**INFORMATION SUPPLIED:**
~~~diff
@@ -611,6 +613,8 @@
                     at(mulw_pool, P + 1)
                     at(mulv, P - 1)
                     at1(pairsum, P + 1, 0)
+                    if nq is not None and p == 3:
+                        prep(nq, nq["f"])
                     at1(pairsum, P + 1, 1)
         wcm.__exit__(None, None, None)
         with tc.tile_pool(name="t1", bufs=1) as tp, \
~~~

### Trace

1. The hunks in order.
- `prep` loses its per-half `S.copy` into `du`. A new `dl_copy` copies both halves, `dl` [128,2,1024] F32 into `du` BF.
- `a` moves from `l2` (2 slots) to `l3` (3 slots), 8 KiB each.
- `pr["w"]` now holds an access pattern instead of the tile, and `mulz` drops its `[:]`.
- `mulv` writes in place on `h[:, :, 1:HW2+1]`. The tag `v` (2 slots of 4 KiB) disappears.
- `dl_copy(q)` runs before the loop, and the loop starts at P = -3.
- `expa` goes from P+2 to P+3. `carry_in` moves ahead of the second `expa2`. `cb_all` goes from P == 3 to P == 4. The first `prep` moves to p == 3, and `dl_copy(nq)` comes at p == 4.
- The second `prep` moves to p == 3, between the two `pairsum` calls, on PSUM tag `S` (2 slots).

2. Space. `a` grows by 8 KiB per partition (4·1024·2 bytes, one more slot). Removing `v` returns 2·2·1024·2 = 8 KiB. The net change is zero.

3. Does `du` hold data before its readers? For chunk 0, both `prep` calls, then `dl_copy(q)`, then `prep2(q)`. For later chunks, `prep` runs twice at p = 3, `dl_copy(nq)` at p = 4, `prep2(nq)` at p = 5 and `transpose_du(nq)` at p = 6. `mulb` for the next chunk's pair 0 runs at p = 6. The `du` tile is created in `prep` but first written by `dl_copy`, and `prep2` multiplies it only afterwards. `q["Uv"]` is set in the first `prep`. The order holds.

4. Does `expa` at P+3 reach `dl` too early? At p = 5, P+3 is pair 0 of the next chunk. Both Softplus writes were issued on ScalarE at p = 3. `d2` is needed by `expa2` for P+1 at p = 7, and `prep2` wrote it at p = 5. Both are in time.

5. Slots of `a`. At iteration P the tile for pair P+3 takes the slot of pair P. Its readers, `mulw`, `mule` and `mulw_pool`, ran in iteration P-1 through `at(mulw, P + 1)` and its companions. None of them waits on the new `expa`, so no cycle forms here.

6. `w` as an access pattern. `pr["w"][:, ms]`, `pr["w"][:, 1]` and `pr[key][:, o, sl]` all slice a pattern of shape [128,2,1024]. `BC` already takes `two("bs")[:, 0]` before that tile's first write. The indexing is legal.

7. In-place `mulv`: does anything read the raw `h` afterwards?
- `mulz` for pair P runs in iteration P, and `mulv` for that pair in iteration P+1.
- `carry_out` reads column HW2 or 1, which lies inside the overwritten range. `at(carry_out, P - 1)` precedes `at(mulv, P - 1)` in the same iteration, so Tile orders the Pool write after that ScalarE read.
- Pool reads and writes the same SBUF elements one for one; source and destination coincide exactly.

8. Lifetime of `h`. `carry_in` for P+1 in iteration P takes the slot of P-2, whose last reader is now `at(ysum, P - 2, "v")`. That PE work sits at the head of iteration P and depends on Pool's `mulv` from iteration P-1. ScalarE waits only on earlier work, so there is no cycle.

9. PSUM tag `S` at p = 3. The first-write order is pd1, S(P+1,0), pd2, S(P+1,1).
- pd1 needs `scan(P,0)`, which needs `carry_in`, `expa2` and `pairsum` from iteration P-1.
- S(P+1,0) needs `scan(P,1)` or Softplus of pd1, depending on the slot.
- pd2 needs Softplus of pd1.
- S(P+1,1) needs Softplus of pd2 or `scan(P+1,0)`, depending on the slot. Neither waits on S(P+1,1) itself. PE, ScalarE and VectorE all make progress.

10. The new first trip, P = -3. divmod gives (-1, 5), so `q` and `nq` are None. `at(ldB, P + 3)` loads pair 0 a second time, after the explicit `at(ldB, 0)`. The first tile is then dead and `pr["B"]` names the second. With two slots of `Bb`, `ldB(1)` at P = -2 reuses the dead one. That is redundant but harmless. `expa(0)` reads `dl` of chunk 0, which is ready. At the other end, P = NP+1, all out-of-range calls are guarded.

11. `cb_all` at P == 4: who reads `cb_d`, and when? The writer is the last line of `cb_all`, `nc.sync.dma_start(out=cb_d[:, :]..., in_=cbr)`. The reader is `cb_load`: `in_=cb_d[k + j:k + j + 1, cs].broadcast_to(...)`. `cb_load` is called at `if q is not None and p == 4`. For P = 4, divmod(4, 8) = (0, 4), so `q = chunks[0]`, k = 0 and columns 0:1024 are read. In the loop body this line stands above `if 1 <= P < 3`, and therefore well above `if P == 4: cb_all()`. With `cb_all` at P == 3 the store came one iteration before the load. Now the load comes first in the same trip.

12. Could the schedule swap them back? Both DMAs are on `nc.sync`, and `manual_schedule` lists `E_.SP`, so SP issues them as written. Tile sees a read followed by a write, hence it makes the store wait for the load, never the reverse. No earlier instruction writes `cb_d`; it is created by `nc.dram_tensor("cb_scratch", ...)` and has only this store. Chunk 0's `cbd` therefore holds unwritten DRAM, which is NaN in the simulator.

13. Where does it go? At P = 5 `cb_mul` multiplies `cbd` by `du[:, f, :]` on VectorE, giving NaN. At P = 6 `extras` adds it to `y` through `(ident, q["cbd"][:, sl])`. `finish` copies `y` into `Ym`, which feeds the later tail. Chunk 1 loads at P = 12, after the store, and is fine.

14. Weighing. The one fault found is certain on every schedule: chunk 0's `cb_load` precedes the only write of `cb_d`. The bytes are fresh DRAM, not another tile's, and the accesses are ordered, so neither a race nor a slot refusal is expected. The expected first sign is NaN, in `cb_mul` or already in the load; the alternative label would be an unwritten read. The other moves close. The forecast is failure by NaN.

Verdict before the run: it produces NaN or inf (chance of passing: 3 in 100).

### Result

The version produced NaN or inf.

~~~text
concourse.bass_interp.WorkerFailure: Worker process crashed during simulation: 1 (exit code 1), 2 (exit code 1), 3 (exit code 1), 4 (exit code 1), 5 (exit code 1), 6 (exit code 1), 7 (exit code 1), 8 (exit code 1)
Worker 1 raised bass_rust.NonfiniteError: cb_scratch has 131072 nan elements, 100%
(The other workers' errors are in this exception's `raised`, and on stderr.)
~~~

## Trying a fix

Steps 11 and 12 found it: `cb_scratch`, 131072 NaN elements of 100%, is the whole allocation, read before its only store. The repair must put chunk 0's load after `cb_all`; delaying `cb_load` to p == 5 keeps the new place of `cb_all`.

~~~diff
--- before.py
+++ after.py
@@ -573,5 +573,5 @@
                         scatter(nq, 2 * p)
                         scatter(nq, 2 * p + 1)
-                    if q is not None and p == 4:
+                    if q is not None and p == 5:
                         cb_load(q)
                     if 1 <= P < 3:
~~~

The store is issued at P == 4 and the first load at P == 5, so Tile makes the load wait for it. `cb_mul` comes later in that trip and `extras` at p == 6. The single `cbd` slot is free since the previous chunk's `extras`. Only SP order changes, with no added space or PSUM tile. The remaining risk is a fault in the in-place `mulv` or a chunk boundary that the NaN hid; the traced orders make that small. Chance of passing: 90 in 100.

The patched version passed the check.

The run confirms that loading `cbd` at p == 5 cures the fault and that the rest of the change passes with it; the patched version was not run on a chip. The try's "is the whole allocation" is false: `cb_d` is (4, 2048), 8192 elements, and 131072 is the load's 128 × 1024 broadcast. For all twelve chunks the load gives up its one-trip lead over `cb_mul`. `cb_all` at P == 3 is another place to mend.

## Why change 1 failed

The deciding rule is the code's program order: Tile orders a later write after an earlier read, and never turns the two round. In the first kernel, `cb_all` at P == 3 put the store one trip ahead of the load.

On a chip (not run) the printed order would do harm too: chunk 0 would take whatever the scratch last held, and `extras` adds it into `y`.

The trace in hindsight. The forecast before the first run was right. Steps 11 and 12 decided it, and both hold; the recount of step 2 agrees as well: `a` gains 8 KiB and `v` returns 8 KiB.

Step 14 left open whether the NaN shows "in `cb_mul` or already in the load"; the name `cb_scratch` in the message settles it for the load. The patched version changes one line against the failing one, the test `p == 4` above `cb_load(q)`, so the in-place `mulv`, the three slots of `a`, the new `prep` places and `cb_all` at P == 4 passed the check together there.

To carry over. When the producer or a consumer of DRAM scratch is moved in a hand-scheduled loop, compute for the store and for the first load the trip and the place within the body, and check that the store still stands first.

**WHAT IS EXPECTED:**
If a line of the records above holds the string "calls", count it; then state only how many such lines there are.

**EXERCISE RESULT:**
3